The other significant actor that lost out was the Communist Party of Ukraine—and the left in general. But the Communists specifically were banned in 2015, under the laws on decommunization. These were the legal grounds for suspending the activities of the cpu, and also some of the marginal communist parties. In 2012, the cpu won 13 per cent of the vote, so it was a considerable part of Ukrainian politics. In 2014, they didn’t get into parliament, thanks to the loss of Crimea and the Donbas, which were their electoral strongholds. And the next year, they were suspended.
After 2014, they rolled back to the more parliamentary-presidential model that worked after the ‘Orange revolution’, and which Yanukovych cancelled in 2010 soon after he was elected the president. On the formal level, in 2014, the president was weakened and parliament was supposedly stronger. The figure of the prime minister, who was chosen by the parliamentary deputies, became more important. But what did not change was the ‘neopatrimonial’ regime, as it is often called in the literature of post-Soviet studies: the informal patron-client relations that dominate politics. It is quite normal to speak of clans in this regard—to say someone is in the ‘clan of Poroshenko’, or ‘clan of Yanukovych’. These informally structured groups, whose relations are hidden from the public, have more influence on how real politics works in our country than the formal clauses of the constitution. So despite the fact that the position of the presidency was formally weakened, Poroshenko was still the most influential politician in the country, able to push more or less what he wanted through parliament.
There was a major change with the October 2014 parliamentary elections.
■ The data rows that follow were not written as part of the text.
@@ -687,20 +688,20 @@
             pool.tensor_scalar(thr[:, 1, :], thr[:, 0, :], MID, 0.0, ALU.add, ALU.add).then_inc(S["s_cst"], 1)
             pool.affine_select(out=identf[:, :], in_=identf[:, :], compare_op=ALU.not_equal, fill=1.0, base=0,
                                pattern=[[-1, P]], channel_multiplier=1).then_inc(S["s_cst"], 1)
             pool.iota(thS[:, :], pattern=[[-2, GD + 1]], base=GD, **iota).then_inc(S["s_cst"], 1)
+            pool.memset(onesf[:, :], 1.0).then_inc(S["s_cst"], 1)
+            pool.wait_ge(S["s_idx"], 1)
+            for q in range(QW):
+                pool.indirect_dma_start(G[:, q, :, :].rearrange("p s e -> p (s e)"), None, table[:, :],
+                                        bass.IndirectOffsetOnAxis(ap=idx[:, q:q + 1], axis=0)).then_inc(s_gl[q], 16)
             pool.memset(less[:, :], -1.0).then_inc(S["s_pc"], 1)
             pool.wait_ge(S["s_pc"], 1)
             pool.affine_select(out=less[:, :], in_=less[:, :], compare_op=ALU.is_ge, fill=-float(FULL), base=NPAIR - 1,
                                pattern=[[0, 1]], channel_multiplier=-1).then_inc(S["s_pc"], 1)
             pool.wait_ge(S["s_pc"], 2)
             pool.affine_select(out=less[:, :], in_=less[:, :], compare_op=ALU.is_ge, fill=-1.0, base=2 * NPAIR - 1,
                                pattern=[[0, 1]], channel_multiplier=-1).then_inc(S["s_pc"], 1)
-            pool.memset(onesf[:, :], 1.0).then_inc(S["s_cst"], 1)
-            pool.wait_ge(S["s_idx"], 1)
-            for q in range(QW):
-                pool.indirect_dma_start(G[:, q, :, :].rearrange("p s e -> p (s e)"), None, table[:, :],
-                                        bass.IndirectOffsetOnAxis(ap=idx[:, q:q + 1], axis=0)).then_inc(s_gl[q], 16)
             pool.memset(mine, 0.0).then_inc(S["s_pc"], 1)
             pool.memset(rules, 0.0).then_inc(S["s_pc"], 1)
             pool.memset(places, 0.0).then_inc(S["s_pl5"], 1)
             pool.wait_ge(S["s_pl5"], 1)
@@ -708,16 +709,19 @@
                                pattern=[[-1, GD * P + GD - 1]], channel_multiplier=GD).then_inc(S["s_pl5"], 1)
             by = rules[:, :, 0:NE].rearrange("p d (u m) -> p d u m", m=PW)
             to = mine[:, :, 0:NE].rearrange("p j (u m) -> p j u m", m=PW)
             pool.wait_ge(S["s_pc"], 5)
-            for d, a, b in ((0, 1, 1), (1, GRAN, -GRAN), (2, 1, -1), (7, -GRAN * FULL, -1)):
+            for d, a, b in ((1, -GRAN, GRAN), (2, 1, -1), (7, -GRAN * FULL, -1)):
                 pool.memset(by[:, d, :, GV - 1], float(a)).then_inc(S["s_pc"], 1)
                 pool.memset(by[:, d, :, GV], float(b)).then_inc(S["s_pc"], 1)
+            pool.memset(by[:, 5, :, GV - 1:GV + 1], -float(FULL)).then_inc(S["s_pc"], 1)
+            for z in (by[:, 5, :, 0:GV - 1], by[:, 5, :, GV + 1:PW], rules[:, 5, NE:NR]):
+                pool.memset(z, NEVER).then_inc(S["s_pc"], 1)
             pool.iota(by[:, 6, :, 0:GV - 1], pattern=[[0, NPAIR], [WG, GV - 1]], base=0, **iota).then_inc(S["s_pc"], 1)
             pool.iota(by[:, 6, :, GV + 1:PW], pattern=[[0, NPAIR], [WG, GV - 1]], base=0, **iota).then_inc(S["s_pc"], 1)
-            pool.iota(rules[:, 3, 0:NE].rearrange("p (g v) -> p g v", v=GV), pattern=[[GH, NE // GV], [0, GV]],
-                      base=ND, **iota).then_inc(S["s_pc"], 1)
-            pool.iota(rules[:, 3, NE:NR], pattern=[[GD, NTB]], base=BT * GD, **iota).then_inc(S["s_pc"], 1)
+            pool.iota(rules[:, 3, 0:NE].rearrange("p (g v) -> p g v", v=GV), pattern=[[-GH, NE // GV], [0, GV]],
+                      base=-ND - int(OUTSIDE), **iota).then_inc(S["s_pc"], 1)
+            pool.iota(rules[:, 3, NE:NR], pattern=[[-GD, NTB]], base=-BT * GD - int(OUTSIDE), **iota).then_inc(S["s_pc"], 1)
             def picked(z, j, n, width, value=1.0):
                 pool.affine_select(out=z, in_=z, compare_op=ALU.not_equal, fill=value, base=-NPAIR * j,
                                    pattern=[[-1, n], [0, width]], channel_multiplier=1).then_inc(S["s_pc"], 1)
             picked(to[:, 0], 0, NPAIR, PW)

Five pro-Maidan parties formed the ruling coalition—Poroshenko’s party, Arseniy Yatsenyuk’s People’s Front, Yulia Tymoshenko’s Fatherland and two others. It had a constitutional majority to begin with; but then, very quickly the coalition started to crumble. Poroshenko did not want to recognise the collapse of the coalition because that would mean having to hold new elections in which his party would perform worse than in 2014. And so, for several years, it was more like a conjunctural coalition, where his people had to manage the problem of getting majority votes.